Problem description => Every record below, from the first line to the last, is to be set down again exactly.
* * * * * * * * *
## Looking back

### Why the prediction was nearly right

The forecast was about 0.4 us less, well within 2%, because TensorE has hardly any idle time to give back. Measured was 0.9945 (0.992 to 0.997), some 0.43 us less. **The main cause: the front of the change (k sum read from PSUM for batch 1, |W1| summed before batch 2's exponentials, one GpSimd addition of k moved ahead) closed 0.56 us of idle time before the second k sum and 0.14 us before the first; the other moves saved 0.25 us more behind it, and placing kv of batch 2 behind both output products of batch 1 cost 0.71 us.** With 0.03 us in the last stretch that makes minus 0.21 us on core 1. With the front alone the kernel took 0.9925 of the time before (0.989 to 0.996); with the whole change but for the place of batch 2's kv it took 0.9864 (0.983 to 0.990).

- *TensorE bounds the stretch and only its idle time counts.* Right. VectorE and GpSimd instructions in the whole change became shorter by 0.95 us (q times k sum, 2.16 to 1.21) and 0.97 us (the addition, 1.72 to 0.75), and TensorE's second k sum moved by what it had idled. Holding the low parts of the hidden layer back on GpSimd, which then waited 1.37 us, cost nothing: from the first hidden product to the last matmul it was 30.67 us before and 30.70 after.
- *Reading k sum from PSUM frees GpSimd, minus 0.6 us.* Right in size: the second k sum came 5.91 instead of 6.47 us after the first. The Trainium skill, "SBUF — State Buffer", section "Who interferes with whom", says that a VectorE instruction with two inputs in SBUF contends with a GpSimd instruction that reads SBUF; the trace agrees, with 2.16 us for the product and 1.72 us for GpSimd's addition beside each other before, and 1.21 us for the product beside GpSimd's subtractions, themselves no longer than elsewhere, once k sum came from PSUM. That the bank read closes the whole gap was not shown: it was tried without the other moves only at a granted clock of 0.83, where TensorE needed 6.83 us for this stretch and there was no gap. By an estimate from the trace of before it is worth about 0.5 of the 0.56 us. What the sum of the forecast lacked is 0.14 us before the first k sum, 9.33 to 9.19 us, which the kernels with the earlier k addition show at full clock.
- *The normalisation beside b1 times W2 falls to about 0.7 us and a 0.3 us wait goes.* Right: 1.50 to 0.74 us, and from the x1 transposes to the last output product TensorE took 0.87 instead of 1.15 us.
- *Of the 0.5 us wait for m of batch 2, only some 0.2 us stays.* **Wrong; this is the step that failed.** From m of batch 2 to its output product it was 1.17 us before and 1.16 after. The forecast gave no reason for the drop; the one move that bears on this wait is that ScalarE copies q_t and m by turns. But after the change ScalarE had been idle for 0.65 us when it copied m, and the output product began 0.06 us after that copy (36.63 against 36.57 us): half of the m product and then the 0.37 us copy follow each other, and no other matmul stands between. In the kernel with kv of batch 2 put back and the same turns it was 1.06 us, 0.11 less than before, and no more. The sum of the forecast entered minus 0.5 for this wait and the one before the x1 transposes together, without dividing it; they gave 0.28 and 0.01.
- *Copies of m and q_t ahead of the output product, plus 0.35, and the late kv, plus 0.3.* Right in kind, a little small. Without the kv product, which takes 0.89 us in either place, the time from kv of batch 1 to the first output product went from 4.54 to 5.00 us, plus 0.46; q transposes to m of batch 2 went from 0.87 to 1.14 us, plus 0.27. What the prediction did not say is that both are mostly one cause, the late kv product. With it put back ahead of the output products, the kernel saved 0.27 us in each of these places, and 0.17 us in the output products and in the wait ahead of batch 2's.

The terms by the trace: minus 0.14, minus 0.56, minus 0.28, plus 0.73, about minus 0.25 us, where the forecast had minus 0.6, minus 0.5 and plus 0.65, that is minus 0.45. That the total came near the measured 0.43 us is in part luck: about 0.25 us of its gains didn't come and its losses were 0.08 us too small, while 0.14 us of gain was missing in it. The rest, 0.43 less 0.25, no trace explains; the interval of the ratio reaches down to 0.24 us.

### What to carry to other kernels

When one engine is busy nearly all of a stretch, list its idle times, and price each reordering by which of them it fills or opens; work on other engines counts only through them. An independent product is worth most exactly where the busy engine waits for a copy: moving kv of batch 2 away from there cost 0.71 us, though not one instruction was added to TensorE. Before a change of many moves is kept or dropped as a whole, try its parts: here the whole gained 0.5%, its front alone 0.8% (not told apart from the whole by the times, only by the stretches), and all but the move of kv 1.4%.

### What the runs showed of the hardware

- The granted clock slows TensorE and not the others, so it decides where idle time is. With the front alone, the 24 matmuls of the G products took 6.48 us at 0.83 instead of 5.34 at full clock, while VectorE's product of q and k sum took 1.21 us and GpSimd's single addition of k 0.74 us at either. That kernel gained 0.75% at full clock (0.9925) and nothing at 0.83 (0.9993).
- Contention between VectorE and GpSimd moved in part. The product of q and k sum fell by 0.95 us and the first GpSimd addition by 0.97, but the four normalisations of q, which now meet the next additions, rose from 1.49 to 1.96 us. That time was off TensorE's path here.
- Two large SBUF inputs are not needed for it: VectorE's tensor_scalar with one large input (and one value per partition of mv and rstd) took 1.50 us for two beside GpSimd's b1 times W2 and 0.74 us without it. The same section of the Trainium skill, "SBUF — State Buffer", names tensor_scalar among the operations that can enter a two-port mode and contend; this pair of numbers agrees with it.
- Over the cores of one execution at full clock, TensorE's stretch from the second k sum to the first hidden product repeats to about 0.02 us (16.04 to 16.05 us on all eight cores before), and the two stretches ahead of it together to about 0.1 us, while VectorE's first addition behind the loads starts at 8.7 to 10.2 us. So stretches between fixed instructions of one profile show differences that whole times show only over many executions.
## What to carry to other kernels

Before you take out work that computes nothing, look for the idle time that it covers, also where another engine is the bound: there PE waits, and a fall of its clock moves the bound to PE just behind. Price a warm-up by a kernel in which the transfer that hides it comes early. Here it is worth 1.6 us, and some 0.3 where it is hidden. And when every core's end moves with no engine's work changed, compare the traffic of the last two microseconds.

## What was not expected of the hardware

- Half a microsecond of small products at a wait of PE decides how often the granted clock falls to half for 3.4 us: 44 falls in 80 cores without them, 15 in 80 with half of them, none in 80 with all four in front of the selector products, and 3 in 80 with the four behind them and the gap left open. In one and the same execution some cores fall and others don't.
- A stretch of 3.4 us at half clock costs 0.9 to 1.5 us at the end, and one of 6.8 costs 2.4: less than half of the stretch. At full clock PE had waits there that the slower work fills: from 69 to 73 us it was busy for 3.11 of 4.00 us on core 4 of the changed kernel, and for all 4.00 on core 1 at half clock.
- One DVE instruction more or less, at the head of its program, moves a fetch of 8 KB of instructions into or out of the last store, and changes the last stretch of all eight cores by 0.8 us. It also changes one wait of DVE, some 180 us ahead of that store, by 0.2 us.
* * * * * * * * *
Finished task =>
## Looking back

### Why the prediction was nearly right

The forecast was about 0.4 us less, well within 2%, because TensorE has hardly any idle time to give back. Measured was 0.9945 (0.992 to 0.997), some 0.43 us less. **The main cause: the front of the change (k sum read from PSUM for batch 1, |W1| summed before batch 2's exponentials, one GpSimd addition of k moved ahead) closed 0.56 us of idle time before the second k sum and 0.14 us before the first; the other moves saved 0.25 us more behind it, and placing kv of batch 2 behind both output products of batch 1 cost 0.71 us.** With 0.03 us in the last stretch that makes minus 0.21 us on core 1. With the front alone the kernel took 0.9925 of the time before (0.989 to 0.996); with the whole change but for the place of batch 2's kv it took 0.9864 (0.983 to 0.990).

- *TensorE bounds the stretch and only its idle time counts.* Right. VectorE and GpSimd instructions in the whole change became shorter by 0.95 us (q times k sum, 2.16 to 1.21) and 0.97 us (the addition, 1.72 to 0.75), and TensorE's second k sum moved by what it had idled. Holding the low parts of the hidden layer back on GpSimd, which then waited 1.37 us, cost nothing: from the first hidden product to the last matmul it was 30.67 us before and 30.70 after.
- *Reading k sum from PSUM frees GpSimd, minus 0.6 us.* Right in size: the second k sum came 5.91 instead of 6.47 us after the first. The Trainium skill, "SBUF — State Buffer", section "Who interferes with whom", says that a VectorE instruction with two inputs in SBUF contends with a GpSimd instruction that reads SBUF; the trace agrees, with 2.16 us for the product and 1.72 us for GpSimd's addition beside each other before, and 1.21 us for the product beside GpSimd's subtractions, themselves no longer than elsewhere, once k sum came from PSUM. That the bank read closes the whole gap was not shown: it was tried without the other moves only at a granted clock of 0.83, where TensorE needed 6.83 us for this stretch and there was no gap. By an estimate from the trace of before it is worth about 0.5 of the 0.56 us. What the sum of the forecast lacked is 0.14 us before the first k sum, 9.33 to 9.19 us, which the kernels with the earlier k addition show at full clock.
- *The normalisation beside b1 times W2 falls to about 0.7 us and a 0.3 us wait goes.* Right: 1.50 to 0.74 us, and from the x1 transposes to the last output product TensorE took 0.87 instead of 1.15 us.
- *Of the 0.5 us wait for m of batch 2, only some 0.2 us stays.* **Wrong; this is the step that failed.** From m of batch 2 to its output product it was 1.17 us before and 1.16 after. The forecast gave no reason for the drop; the one move that bears on this wait is that ScalarE copies q_t and m by turns. But after the change ScalarE had been idle for 0.65 us when it copied m, and the output product began 0.06 us after that copy (36.63 against 36.57 us): half of the m product and then the 0.37 us copy follow each other, and no other matmul stands between. In the kernel with kv of batch 2 put back and the same turns it was 1.06 us, 0.11 less than before, and no more. The sum of the forecast entered minus 0.5 for this wait and the one before the x1 transposes together, without dividing it; they gave 0.28 and 0.01.
- *Copies of m and q_t ahead of the output product, plus 0.35, and the late kv, plus 0.3.* Right in kind, a little small. Without the kv product, which takes 0.89 us in either place, the time from kv of batch 1 to the first output product went from 4.54 to 5.00 us, plus 0.46; q transposes to m of batch 2 went from 0.87 to 1.14 us, plus 0.27. What the prediction did not say is that both are mostly one cause, the late kv product. With it put back ahead of the output products, the kernel saved 0.27 us in each of these places, and 0.17 us in the output products and in the wait ahead of batch 2's.

The terms by the trace: minus 0.14, minus 0.56, minus 0.28, plus 0.73, about minus 0.25 us, where the forecast had minus 0.6, minus 0.5 and plus 0.65, that is minus 0.45. That the total came near the measured 0.43 us is in part luck: about 0.25 us of its gains didn't come and its losses were 0.08 us too small, while 0.14 us of gain was missing in it. The rest, 0.43 less 0.25, no trace explains; the interval of the ratio reaches down to 0.24 us.

### What to carry to other kernels

When one engine is busy nearly all of a stretch, list its idle times, and price each reordering by which of them it fills or opens; work on other engines counts only through them. An independent product is worth most exactly where the busy engine waits for a copy: moving kv of batch 2 away from there cost 0.71 us, though not one instruction was added to TensorE. Before a change of many moves is kept or dropped as a whole, try its parts: here the whole gained 0.5%, its front alone 0.8% (not told apart from the whole by the times, only by the stretches), and all but the move of kv 1.4%.

### What the runs showed of the hardware

- The granted clock slows TensorE and not the others, so it decides where idle time is. With the front alone, the 24 matmuls of the G products took 6.48 us at 0.83 instead of 5.34 at full clock, while VectorE's product of q and k sum took 1.21 us and GpSimd's single addition of k 0.74 us at either. That kernel gained 0.75% at full clock (0.9925) and nothing at 0.83 (0.9993).
- Contention between VectorE and GpSimd moved in part. The product of q and k sum fell by 0.95 us and the first GpSimd addition by 0.97, but the four normalisations of q, which now meet the next additions, rose from 1.49 to 1.96 us. That time was off TensorE's path here.
- Two large SBUF inputs are not needed for it: VectorE's tensor_scalar with one large input (and one value per partition of mv and rstd) took 1.50 us for two beside GpSimd's b1 times W2 and 0.74 us without it. The same section of the Trainium skill, "SBUF — State Buffer", names tensor_scalar among the operations that can enter a two-port mode and contend; this pair of numbers agrees with it.
- Over the cores of one execution at full clock, TensorE's stretch from the second k sum to the first hidden product repeats to about 0.02 us (16.04 to 16.05 us on all eight cores before), and the two stretches ahead of it together to about 0.1 us, while VectorE's first addition behind the loads starts at 8.7 to 10.2 us. So stretches between fixed instructions of one profile show differences that whole times show only over many executions.
## What to carry to other kernels

Before you take out work that computes nothing, look for the idle time that it covers, also where another engine is the bound: there PE waits, and a fall of its clock moves the bound to PE just behind. Price a warm-up by a kernel in which the transfer that hides it comes early. Here it is worth 1.6 us, and some 0.3 where it is hidden. And when every core's end moves with no engine's work changed, compare the traffic of the last two microseconds.

## What was not expected of the hardware

- Half a microsecond of small products at a wait of PE decides how often the granted clock falls to half for 3.4 us: 44 falls in 80 cores without them, 15 in 80 with half of them, none in 80 with all four in front of the selector products, and 3 in 80 with the four behind them and the gap left open. In one and the same execution some cores fall and others don't.
- A stretch of 3.4 us at half clock costs 0.9 to 1.5 us at the end, and one of 6.8 costs 2.4: less than half of the stretch. At full clock PE had waits there that the slower work fills: from 69 to 73 us it was busy for 3.11 of 4.00 us on core 4 of the changed kernel, and for all 4.00 on core 1 at half clock.
- One DVE instruction more or less, at the head of its program, moves a fetch of 8 KB of instructions into or out of the last store, and changes the last stretch of all eight cores by 0.8 us. It also changes one wait of DVE, some 180 us ahead of that store, by 0.2 us.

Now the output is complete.